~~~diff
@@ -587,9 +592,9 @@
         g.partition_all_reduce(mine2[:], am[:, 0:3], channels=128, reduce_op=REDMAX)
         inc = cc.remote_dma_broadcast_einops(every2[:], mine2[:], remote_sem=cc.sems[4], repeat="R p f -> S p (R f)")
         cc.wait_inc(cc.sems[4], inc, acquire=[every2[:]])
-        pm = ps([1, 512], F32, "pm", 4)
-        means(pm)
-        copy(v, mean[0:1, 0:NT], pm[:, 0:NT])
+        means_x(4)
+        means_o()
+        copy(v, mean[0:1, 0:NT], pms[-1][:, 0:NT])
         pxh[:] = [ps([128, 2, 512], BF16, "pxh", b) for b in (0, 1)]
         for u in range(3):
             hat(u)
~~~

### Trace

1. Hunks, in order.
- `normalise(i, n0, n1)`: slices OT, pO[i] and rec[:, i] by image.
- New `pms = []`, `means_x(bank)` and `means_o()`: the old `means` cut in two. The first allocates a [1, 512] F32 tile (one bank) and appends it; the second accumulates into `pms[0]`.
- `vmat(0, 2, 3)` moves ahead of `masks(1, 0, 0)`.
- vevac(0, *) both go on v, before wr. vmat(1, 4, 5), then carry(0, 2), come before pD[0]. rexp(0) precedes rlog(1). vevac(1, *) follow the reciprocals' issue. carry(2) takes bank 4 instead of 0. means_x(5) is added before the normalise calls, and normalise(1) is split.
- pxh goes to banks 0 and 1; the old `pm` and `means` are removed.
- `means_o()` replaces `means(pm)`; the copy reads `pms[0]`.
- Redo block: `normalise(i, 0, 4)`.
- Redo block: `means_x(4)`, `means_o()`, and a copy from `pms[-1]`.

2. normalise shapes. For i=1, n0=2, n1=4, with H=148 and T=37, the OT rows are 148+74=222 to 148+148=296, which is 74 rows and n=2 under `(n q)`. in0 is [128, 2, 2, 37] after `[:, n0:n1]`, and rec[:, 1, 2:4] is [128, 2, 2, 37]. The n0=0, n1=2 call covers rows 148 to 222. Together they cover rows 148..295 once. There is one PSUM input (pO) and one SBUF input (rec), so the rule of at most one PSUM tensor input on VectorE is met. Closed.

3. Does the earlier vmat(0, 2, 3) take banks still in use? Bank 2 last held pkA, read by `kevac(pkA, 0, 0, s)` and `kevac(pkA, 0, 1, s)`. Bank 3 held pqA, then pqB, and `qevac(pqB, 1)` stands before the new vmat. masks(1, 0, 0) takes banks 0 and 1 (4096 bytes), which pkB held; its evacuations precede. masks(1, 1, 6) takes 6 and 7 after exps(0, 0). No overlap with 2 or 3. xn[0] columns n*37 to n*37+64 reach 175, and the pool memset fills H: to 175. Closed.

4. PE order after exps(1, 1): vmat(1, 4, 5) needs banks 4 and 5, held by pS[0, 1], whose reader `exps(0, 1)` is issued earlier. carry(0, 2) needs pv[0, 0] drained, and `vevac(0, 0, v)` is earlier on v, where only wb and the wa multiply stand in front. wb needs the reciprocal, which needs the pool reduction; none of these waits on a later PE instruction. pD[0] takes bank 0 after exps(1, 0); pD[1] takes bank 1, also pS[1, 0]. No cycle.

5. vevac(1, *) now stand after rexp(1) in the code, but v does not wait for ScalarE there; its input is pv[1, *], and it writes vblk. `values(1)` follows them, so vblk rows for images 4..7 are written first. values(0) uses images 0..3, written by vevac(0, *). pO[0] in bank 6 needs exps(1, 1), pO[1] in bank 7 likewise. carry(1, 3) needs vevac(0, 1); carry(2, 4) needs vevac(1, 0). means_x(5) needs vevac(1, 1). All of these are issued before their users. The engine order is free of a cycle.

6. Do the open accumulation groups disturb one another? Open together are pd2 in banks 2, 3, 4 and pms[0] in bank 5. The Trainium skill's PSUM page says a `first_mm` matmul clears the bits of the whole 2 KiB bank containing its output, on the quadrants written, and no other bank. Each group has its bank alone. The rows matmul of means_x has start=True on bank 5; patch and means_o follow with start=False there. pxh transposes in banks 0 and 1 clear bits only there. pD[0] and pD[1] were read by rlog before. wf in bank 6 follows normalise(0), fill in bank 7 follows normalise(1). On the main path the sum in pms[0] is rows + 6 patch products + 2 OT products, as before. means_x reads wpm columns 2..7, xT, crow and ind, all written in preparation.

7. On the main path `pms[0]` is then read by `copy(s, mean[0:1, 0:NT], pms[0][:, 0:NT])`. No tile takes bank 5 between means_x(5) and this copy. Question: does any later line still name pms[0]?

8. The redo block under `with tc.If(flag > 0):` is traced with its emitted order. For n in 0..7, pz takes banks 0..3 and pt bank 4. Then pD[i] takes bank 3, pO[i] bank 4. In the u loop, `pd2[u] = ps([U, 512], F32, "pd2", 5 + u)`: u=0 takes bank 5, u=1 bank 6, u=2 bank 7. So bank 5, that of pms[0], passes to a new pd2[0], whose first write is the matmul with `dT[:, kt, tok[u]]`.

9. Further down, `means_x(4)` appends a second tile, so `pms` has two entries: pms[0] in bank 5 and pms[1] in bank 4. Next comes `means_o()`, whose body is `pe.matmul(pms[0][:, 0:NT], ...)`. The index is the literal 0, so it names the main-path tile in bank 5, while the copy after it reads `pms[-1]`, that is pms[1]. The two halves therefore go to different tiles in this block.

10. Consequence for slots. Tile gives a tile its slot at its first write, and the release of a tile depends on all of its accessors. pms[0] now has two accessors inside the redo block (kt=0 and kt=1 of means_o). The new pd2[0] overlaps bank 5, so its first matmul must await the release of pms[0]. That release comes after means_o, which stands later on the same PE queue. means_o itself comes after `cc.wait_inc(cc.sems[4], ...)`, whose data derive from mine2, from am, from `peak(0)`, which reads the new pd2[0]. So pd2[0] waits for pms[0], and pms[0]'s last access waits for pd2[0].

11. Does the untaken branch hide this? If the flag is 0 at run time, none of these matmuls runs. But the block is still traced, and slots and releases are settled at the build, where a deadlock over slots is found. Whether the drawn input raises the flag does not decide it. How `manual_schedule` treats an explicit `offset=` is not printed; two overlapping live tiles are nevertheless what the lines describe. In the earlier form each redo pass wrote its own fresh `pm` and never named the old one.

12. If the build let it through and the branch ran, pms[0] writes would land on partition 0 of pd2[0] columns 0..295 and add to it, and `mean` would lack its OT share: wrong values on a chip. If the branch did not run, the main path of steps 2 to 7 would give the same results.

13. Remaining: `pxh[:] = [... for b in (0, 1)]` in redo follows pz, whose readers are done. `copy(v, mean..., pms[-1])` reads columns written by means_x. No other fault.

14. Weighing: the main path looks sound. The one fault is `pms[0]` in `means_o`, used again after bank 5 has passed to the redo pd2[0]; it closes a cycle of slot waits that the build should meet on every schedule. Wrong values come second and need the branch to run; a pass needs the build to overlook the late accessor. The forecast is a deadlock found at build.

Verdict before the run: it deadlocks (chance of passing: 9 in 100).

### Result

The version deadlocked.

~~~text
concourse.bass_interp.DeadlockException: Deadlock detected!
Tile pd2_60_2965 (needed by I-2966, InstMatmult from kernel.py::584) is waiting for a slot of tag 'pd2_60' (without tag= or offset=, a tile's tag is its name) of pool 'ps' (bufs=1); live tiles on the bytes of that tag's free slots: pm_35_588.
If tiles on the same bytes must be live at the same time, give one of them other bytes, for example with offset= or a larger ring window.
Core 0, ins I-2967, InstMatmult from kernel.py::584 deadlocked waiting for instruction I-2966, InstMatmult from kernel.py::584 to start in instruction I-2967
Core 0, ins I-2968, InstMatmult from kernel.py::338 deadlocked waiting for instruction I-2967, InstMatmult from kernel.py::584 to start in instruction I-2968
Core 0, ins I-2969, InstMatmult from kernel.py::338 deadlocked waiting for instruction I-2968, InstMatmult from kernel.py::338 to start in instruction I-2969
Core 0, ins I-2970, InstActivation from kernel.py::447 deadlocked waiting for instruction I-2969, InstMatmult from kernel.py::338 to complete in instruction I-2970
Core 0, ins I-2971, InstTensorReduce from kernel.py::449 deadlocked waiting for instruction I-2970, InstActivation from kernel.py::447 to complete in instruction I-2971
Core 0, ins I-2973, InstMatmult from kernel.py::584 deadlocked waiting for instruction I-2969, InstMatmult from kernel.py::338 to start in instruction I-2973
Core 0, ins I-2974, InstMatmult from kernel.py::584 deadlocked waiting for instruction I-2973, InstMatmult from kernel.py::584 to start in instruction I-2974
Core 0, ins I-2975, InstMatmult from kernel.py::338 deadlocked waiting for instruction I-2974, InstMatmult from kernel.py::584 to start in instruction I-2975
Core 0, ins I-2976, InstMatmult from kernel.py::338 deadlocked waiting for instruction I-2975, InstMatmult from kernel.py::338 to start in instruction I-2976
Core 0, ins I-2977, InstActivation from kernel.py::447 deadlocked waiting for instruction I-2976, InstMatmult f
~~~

☆ ☆ ☆ ☆

In the material above, locate the line containing "cut in two." and the line containing "moves ahead of". Transcribe exactly those two lines and every line between them, and nothing more.

■ **EXERCISE ANSWER**:
- New `pms = []`, `means_x(bank)` and `means_o()`: the old `means` cut in two. The first allocates a [1, 512] F32 tile (one bank) and appends it; the second accumulates into `pms[0]`.
- `vmat(0, 2, 3)` moves ahead of `masks(1, 0, 0)`.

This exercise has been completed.